Investment Technology Group, Inc. (NYSE:ITG) shares are up more than 56.47% this year and recently decreased -0.03% or -$0.01 to settle at $30.12. Americold Realty Trust (NYSE:COLD), on the other hand, is up 55.88% year to date as of 12/06/2018. It currently trades at $27.70 and has returned 3.59% during the past week.

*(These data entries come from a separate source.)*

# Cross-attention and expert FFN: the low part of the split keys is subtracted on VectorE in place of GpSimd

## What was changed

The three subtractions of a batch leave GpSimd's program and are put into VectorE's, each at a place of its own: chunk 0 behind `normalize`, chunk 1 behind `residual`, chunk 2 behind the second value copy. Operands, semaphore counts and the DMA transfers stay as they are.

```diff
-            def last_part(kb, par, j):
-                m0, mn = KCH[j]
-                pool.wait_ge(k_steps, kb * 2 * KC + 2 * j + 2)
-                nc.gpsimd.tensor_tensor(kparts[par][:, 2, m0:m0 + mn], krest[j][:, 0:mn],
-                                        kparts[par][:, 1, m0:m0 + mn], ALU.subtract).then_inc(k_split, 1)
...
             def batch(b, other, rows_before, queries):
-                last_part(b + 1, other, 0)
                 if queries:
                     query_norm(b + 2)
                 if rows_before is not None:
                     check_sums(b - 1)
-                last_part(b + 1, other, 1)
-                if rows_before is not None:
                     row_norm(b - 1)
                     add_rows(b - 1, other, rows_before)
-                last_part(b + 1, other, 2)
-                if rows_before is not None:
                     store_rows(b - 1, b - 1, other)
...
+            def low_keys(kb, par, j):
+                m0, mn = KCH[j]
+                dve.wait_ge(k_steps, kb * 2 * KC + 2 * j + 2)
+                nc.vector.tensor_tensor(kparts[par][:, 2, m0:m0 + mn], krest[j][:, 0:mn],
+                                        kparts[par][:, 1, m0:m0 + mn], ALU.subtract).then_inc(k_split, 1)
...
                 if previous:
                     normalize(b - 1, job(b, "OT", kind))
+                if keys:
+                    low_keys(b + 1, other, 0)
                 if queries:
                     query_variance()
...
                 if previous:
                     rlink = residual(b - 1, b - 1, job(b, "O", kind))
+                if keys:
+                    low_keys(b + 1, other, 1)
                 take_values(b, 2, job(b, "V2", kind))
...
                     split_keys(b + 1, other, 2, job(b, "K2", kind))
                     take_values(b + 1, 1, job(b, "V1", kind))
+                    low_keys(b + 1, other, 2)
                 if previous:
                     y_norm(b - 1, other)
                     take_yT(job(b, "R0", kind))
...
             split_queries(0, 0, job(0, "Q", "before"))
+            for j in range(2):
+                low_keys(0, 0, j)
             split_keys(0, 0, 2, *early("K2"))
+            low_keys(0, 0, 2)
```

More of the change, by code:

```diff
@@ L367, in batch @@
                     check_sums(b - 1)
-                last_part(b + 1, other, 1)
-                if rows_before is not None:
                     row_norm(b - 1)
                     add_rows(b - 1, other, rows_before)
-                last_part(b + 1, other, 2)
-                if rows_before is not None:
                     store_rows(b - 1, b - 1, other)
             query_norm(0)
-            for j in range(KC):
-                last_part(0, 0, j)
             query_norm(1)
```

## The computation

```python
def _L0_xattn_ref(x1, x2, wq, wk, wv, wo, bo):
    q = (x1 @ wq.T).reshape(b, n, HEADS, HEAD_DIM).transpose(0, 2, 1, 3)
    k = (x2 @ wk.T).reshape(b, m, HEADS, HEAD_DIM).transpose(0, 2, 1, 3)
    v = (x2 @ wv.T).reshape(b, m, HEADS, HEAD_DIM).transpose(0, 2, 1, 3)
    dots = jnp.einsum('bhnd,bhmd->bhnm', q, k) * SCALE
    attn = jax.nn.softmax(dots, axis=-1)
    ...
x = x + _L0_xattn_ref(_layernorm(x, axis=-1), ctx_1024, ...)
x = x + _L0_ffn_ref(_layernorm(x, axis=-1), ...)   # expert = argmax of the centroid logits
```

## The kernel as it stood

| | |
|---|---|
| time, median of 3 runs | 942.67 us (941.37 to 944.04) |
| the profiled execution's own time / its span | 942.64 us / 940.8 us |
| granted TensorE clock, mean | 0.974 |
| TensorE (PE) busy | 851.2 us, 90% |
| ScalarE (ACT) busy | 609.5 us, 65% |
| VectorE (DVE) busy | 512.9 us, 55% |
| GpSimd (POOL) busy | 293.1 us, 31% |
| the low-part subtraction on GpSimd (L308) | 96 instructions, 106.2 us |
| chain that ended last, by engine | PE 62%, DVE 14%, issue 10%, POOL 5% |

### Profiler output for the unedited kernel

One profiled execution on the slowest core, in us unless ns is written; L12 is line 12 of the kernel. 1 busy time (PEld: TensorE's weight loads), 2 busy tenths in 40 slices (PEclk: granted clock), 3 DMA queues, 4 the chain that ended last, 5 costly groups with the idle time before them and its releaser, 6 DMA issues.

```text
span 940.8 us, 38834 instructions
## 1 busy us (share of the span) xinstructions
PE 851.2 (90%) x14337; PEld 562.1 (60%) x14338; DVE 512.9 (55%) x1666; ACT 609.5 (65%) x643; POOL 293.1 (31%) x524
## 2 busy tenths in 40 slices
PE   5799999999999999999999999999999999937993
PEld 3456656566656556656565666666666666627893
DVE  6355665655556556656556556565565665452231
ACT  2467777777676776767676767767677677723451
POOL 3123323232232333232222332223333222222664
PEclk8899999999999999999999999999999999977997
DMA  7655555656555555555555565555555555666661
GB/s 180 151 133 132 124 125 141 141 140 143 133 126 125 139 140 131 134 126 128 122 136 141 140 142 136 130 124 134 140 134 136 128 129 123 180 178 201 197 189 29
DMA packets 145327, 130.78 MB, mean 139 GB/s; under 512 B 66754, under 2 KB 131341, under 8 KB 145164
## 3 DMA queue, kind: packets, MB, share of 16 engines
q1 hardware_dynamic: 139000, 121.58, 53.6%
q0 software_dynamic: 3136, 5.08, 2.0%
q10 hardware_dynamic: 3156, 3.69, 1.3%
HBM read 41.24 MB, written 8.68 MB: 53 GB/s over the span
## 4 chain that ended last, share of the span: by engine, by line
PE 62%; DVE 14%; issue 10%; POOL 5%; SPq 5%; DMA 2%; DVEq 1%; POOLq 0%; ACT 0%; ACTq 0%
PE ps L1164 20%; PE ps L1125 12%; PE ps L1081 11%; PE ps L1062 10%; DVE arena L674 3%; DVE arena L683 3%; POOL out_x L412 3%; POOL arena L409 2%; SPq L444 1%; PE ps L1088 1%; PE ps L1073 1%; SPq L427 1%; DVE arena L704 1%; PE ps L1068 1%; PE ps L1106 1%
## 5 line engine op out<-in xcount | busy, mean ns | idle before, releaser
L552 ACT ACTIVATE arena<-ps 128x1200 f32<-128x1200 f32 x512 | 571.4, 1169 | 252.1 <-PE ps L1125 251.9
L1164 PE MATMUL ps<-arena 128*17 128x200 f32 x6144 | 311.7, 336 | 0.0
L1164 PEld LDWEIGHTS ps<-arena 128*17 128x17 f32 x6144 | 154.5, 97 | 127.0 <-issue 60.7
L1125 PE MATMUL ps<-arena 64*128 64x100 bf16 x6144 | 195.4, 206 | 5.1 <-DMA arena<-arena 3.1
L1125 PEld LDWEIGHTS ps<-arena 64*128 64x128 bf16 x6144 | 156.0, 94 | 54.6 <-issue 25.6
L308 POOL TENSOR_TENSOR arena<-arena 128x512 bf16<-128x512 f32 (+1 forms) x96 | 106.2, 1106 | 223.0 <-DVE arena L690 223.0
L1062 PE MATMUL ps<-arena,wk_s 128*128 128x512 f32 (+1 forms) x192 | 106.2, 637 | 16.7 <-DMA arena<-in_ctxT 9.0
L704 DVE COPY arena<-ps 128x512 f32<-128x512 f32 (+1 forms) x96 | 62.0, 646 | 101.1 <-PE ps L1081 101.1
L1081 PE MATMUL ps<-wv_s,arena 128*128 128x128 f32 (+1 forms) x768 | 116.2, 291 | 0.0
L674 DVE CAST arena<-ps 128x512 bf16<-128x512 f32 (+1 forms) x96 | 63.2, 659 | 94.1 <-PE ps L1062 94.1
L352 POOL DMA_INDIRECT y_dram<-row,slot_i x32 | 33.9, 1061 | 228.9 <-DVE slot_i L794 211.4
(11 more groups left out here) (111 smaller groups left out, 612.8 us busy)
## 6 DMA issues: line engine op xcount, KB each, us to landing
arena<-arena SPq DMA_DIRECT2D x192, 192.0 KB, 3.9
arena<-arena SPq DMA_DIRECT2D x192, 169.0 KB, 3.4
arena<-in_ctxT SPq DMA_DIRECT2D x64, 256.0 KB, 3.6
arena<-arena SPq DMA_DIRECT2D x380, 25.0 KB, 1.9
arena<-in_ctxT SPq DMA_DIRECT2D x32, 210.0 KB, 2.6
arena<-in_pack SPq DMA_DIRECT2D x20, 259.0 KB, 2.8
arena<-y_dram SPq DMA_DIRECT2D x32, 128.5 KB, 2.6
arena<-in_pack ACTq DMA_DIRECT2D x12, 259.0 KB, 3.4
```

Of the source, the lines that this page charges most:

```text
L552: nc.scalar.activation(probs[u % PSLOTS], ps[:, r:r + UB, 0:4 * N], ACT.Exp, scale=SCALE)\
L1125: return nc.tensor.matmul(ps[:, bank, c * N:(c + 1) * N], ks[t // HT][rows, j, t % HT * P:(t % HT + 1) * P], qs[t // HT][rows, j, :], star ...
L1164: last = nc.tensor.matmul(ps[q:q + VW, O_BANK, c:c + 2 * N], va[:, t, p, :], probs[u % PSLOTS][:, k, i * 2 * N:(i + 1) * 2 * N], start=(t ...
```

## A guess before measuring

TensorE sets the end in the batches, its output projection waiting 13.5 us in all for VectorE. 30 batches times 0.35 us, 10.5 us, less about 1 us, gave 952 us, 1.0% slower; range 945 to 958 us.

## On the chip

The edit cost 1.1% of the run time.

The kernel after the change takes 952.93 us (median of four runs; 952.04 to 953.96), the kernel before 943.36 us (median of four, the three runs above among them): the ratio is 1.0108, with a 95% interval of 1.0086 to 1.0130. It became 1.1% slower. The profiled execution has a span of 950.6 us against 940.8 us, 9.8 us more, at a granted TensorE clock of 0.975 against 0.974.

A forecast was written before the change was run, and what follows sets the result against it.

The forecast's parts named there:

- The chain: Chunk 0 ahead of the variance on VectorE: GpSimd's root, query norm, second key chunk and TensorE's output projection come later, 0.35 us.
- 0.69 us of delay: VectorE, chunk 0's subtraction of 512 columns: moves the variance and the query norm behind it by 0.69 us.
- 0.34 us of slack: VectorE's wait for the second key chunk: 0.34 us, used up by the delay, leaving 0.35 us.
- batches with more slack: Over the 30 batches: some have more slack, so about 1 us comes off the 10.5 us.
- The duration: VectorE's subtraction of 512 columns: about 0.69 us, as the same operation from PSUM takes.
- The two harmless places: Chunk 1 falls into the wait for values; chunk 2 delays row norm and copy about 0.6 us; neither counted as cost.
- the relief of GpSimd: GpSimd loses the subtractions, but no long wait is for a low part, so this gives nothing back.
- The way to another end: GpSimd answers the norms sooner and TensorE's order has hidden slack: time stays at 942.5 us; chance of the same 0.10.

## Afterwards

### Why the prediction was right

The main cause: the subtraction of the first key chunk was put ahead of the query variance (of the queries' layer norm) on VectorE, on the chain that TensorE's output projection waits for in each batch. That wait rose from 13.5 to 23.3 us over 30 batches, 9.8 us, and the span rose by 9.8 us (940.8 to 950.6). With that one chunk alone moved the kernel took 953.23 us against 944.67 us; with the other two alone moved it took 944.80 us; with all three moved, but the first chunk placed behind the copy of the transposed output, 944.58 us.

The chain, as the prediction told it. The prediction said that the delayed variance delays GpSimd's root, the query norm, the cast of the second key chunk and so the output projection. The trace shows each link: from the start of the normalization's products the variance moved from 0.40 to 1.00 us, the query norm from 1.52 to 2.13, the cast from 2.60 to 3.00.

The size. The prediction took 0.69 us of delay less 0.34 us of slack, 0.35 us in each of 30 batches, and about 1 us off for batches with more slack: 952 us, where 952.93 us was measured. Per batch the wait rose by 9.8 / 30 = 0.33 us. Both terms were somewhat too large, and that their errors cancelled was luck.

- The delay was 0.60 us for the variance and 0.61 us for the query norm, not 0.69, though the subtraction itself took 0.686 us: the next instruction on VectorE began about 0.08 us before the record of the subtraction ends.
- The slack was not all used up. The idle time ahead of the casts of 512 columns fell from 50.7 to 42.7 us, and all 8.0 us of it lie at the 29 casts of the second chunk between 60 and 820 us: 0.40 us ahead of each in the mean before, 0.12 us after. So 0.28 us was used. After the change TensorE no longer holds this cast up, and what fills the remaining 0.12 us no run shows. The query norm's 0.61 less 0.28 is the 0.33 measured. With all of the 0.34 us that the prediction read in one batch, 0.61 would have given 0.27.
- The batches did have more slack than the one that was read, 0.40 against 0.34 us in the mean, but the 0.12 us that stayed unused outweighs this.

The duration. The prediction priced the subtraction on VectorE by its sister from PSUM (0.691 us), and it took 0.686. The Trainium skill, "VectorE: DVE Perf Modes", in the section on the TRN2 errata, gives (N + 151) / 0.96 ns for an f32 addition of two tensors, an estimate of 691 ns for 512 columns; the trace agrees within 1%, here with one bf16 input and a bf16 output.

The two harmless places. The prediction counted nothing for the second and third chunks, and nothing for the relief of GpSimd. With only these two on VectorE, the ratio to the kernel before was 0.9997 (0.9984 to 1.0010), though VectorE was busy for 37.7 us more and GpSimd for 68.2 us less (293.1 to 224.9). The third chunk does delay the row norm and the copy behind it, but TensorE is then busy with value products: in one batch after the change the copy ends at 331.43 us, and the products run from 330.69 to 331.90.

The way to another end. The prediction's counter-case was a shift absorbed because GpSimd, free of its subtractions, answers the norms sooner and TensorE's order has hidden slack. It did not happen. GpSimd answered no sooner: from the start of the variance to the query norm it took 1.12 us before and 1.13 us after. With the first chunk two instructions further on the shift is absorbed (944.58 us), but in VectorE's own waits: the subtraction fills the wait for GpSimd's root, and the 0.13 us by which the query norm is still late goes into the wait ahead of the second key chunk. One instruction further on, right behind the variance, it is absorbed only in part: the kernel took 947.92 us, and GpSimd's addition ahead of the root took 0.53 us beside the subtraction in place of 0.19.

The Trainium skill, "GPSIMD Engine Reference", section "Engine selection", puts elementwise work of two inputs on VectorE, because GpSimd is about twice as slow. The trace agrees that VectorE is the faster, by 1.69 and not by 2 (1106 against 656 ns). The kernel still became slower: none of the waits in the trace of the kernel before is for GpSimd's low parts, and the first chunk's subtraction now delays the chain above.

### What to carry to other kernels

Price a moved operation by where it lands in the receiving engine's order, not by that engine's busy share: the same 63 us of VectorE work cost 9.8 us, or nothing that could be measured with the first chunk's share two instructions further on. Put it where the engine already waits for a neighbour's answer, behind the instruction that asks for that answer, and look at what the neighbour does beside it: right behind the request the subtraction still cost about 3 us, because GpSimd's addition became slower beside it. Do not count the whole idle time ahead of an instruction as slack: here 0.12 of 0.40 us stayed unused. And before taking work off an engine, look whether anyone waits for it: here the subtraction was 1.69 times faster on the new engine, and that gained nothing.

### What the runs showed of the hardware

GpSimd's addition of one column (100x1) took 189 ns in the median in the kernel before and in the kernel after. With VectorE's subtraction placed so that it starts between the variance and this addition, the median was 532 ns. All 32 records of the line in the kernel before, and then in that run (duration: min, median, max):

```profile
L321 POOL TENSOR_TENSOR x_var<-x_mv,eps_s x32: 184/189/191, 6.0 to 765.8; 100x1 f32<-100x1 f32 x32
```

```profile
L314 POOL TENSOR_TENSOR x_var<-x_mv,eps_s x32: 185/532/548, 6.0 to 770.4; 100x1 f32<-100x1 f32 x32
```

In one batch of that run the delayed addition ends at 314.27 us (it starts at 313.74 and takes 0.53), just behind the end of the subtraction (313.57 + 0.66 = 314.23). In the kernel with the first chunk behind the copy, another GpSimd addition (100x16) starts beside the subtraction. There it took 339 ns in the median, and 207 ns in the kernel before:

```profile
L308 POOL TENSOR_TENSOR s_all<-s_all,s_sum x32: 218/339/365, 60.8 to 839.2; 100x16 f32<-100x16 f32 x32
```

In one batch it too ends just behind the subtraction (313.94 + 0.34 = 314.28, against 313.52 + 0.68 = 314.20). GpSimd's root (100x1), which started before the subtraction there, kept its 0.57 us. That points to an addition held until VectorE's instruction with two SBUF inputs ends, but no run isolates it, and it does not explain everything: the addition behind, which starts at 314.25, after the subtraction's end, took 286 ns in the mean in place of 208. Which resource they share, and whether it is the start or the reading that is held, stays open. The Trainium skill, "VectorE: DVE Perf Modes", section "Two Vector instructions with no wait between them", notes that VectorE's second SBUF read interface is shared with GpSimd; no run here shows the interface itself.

Investment Technology Group, Inc. (NYSE:ITG) and Americold Realty Trust (NYSE:COLD) are the two most active stocks based on recent trading volumes. The market is clearly enthusiastic about both these stocks, but which is the better investment? To answer this, we will compare the two companies based on the strength of their growth, profitability, risk, returns, valuation, analyst recommendations, and insider trends.Growth
The ability to consistently grow earnings at a high compound rate is a defining characteristic of the best companies for long-term investment. Comparatively, COLD is expected to grow at a 3.00% annual rate. All else equal, COLD’s higher growth rate would imply a greater potential for capital appreciation.Profitability and Returns
Growth doesn’t mean much if it comes at the cost of weak profitability. To adjust for differences in capital structure we’ll use EBITDA margin and Return on Investment (ROI) as measures of profitability and return. Investment Technology Group, Inc. (ITG) has an EBITDA margin of 12.99%. This suggests that ITG underlying business is more profitable ITG’s ROI is -7.80% while COLD has a ROI of 7.00%. The interpretation is that COLD’s business generates a higher return on investment than ITG’s.Cash Flow
The amount of free cash flow available to investors is ultimately what determines the value of a stock. ITG’s free cash flow (“FCF”) per share for the trailing twelve months was +0.83. Comparatively, COLD’s free cash flow per share was -0.51. On a percent-of-sales basis, ITG’s free cash flow was 0.01% while COLD converted -4.89% of its revenues into cash flow. This means that, for a given level of sales, ITG is able to generate more free cash flow for investors.Financial Risk
ITG’s debt-to-equity ratio is 0.15 versus a D/E of 2.10 for COLD. COLD is therefore the more solvent of the two companies, and has lower financial risk.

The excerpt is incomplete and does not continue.